We investigate the spin dynamics of materials by applying magnetic resonance techniques to the nuclear spin system (nuclear magnetic resonance (NMR) and quadrupole resonance (NQR)) and to the electron spin system (electron spin resonance (ESR)). These techniques, due to their high sensitivity and local character, are ideal tools to study magnetic excitations locally at a microscopic level.
In addition and as a complementary property we examine the electronic charge dynamics by measuring the optical reflectivity in a broad energy region (far-infrared up to the ultraviolet) in order to characterize the electronic band structure.
Magnetic resonance methods are particularly suitable to investigate systems at the verge of magnetic order where the spin dynamics is often strongly determined by quantum criticality. Here, ferromagnetic (FM) quantum criticality is of particular interest as it is rarely observed in contrast to systems with antiferromagnetic quantum criticality. In this respect we investigated the evolution of ferromagnetic correlations in alloyed systems like Ce(Ti,V)Ge3, Fe(Ga,Ge)3 and Ta(Fe,V)2 where the proximity to a FM quantum critical point can be tuned by composition.
We furthermore investigated the magnetic resonance in correlated semimetals such as Kondo insulators like Fe(Sb,Te)2 as well as in various low dimensional spin systems.

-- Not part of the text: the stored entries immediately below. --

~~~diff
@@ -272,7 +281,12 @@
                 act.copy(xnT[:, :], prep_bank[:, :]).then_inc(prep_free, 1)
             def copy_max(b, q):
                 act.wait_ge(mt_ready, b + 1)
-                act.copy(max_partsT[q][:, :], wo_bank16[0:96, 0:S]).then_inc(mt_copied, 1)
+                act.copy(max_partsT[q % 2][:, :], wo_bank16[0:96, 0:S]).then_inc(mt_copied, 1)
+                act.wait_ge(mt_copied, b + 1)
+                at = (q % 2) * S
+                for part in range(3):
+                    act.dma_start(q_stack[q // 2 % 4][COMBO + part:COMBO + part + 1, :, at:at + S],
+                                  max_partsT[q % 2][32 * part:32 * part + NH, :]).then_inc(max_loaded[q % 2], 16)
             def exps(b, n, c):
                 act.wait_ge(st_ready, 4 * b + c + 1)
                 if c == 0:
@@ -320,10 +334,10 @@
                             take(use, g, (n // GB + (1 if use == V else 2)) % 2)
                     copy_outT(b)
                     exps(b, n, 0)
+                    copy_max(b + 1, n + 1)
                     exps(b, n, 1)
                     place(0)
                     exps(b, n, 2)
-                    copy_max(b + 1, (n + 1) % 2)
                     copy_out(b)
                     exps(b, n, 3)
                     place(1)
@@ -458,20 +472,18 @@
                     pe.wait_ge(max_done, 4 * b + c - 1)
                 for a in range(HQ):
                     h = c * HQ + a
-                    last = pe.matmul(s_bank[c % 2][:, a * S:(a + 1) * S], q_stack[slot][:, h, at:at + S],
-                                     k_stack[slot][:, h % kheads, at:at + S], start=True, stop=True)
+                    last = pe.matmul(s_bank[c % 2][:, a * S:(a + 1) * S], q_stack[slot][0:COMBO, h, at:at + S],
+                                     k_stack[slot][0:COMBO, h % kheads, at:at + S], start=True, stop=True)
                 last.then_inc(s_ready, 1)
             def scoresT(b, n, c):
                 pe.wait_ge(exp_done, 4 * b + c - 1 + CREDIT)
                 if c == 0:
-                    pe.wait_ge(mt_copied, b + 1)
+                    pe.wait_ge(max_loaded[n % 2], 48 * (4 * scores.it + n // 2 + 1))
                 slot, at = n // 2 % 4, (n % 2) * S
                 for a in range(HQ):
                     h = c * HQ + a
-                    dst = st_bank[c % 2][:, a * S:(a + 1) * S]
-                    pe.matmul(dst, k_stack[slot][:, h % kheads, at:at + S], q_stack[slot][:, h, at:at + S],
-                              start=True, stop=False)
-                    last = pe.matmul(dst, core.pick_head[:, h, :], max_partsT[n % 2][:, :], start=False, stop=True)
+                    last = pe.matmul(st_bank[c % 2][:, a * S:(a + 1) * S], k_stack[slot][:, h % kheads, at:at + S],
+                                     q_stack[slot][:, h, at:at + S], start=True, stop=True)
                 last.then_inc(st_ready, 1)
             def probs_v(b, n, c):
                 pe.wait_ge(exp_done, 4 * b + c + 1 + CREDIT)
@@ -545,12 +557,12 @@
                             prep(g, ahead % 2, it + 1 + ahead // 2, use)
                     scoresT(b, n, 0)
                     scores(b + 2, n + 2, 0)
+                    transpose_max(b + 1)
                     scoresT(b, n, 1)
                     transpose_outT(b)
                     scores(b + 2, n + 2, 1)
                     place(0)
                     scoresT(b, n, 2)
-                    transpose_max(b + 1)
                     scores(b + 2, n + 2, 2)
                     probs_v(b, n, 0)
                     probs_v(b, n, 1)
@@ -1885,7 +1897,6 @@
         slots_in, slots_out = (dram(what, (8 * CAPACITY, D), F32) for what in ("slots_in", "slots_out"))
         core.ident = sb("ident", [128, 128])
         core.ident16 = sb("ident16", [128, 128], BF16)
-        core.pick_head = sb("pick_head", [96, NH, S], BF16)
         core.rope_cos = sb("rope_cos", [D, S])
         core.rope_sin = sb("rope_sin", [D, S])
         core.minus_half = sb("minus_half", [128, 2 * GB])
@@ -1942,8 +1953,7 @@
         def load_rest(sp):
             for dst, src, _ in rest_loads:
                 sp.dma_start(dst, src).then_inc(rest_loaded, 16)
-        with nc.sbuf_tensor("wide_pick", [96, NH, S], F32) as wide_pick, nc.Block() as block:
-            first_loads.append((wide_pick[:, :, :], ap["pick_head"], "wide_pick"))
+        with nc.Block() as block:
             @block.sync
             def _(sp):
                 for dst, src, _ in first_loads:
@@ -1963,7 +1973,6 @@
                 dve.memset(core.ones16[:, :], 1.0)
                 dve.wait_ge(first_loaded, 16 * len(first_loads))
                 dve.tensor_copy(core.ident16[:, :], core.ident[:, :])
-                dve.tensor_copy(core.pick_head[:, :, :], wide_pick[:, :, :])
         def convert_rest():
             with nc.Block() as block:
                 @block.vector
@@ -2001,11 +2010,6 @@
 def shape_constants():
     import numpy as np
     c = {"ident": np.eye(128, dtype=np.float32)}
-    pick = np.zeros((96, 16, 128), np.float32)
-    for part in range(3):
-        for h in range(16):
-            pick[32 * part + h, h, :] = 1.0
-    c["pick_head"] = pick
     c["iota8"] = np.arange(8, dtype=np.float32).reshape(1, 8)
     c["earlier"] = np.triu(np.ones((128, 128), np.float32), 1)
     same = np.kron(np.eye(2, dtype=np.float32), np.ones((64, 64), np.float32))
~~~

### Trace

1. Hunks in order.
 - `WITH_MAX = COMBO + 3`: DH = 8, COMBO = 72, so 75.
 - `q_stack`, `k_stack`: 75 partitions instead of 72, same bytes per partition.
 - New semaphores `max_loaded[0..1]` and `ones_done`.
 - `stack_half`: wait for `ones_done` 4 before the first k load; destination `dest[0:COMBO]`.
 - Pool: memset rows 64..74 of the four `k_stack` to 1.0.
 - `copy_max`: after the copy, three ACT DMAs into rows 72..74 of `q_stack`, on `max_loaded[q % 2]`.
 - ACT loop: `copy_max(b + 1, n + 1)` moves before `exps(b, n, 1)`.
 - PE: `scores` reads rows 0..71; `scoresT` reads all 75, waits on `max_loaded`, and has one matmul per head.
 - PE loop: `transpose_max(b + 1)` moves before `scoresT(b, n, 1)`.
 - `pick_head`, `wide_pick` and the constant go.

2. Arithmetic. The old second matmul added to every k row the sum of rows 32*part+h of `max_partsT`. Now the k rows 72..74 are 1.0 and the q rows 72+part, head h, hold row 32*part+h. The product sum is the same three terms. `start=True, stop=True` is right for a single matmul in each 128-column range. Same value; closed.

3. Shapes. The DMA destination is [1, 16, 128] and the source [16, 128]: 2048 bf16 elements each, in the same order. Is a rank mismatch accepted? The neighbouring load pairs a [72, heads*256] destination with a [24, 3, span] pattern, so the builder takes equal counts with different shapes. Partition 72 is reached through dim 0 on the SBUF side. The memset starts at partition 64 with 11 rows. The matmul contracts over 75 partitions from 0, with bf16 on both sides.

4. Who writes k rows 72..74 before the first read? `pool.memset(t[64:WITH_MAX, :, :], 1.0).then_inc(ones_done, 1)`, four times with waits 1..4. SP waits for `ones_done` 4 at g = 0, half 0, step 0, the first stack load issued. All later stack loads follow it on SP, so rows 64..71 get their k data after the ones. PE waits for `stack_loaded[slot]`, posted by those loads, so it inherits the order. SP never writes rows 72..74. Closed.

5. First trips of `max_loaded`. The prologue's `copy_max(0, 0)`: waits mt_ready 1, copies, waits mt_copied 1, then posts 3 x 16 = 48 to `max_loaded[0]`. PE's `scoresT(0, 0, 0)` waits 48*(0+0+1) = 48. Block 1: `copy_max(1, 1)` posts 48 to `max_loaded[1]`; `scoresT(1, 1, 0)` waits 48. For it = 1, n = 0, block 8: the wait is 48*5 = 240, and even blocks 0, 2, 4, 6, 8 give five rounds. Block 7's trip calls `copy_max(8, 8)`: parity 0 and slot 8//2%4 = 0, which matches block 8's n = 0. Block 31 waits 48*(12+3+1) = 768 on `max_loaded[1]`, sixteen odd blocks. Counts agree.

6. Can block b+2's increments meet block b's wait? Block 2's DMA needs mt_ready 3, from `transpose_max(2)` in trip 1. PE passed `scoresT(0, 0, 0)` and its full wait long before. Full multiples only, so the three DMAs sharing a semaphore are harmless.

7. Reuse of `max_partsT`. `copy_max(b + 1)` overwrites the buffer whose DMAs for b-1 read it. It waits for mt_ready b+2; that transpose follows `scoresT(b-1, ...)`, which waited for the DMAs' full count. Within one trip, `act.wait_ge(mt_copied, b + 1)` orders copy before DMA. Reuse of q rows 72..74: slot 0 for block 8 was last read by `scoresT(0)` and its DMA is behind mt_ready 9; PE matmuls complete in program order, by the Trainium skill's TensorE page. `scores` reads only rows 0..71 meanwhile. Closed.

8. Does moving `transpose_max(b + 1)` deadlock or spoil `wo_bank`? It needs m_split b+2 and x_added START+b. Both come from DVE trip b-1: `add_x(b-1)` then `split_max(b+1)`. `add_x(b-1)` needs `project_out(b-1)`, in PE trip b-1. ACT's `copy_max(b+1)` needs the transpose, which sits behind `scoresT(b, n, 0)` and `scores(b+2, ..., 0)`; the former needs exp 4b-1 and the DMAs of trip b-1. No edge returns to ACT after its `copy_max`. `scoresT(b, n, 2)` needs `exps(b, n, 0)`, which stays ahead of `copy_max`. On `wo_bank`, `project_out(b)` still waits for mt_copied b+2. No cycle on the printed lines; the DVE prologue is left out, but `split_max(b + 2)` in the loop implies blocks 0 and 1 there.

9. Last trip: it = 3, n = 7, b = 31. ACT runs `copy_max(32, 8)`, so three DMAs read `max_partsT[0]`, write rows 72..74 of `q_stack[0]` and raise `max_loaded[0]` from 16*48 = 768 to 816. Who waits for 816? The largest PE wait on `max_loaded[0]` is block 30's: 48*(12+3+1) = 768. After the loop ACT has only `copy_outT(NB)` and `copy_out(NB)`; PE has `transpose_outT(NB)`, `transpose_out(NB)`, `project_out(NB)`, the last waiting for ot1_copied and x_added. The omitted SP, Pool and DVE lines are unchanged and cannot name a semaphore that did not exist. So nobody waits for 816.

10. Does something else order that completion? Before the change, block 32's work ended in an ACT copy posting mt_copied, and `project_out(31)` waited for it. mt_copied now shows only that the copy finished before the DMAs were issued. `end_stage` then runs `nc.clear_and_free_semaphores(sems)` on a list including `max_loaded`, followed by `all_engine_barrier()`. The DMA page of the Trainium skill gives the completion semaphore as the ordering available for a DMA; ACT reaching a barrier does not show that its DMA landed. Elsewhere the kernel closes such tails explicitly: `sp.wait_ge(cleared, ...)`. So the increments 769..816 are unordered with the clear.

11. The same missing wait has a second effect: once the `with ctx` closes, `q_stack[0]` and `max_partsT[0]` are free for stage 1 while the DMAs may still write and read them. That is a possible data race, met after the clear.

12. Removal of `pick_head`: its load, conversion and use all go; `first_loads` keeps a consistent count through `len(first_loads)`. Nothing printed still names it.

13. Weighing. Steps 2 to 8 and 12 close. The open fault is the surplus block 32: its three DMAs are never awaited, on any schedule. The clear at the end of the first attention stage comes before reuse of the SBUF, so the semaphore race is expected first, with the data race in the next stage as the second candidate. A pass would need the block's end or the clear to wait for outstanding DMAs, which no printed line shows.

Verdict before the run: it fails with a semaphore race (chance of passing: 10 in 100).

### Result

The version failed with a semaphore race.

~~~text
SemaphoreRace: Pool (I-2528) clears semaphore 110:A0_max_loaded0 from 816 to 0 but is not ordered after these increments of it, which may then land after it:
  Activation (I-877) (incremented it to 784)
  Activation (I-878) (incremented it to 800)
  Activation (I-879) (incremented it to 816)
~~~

Recently we were focusing our methods to systems having strong spin orbit coupling (SOC) because the spin orbit entanglement brought a significant progress in the field of quantum magnets and quantum metals. As prominent examples of a quantum magnet we studied the NMR of Kitaev honeycomb lattices (Li2RhO3, RuCl3, and Ae2IrO3 (Ae=Li,Na) ) and non-centrosymmetric heli-magnets like FeGe and MnSi which features a new sort of magnetic texture within the ferromagnetically ordered state, the Skyrmion lattice. Furthermore, we started with extensive investigations of the newly synthesized delafossite NaYbS2 which is a perfect triangular spin ½ system. With that we tackled the field of 4f-containing spin ½ quantum magnets where a strong SOC is believed to yield new exotic ground states (including quantum spin liquids).
Spin orbit entanglement and topology are key ingredients for entire new classes of materials like the „topological insulators“ or the „Dirac- and Weyl semimetals“. Among the latter class we investigated various transition-metal monopnictides (Nb,Ta)Pn (Pn=P,As) by NMR and optical spectroscopy to probe the Weyl fermion excitations in the bulk.
Resonance and optical experiments are conducted over a wide range of temperatures (2-300K, ESR up to 1000K) and at magnetic fields up to 14 T. Recently we established NMR under pressure (up to 2 GPa). Furthermore we have access to temperatures below 2K in collaboration with the group of Prof. H.H. Klauss (TU Dresden) and with H. Kühne (HZDR Rossendorf research center) and to very high magnetic fields (Dresden High Magnetic Field Laboratory at HZDR).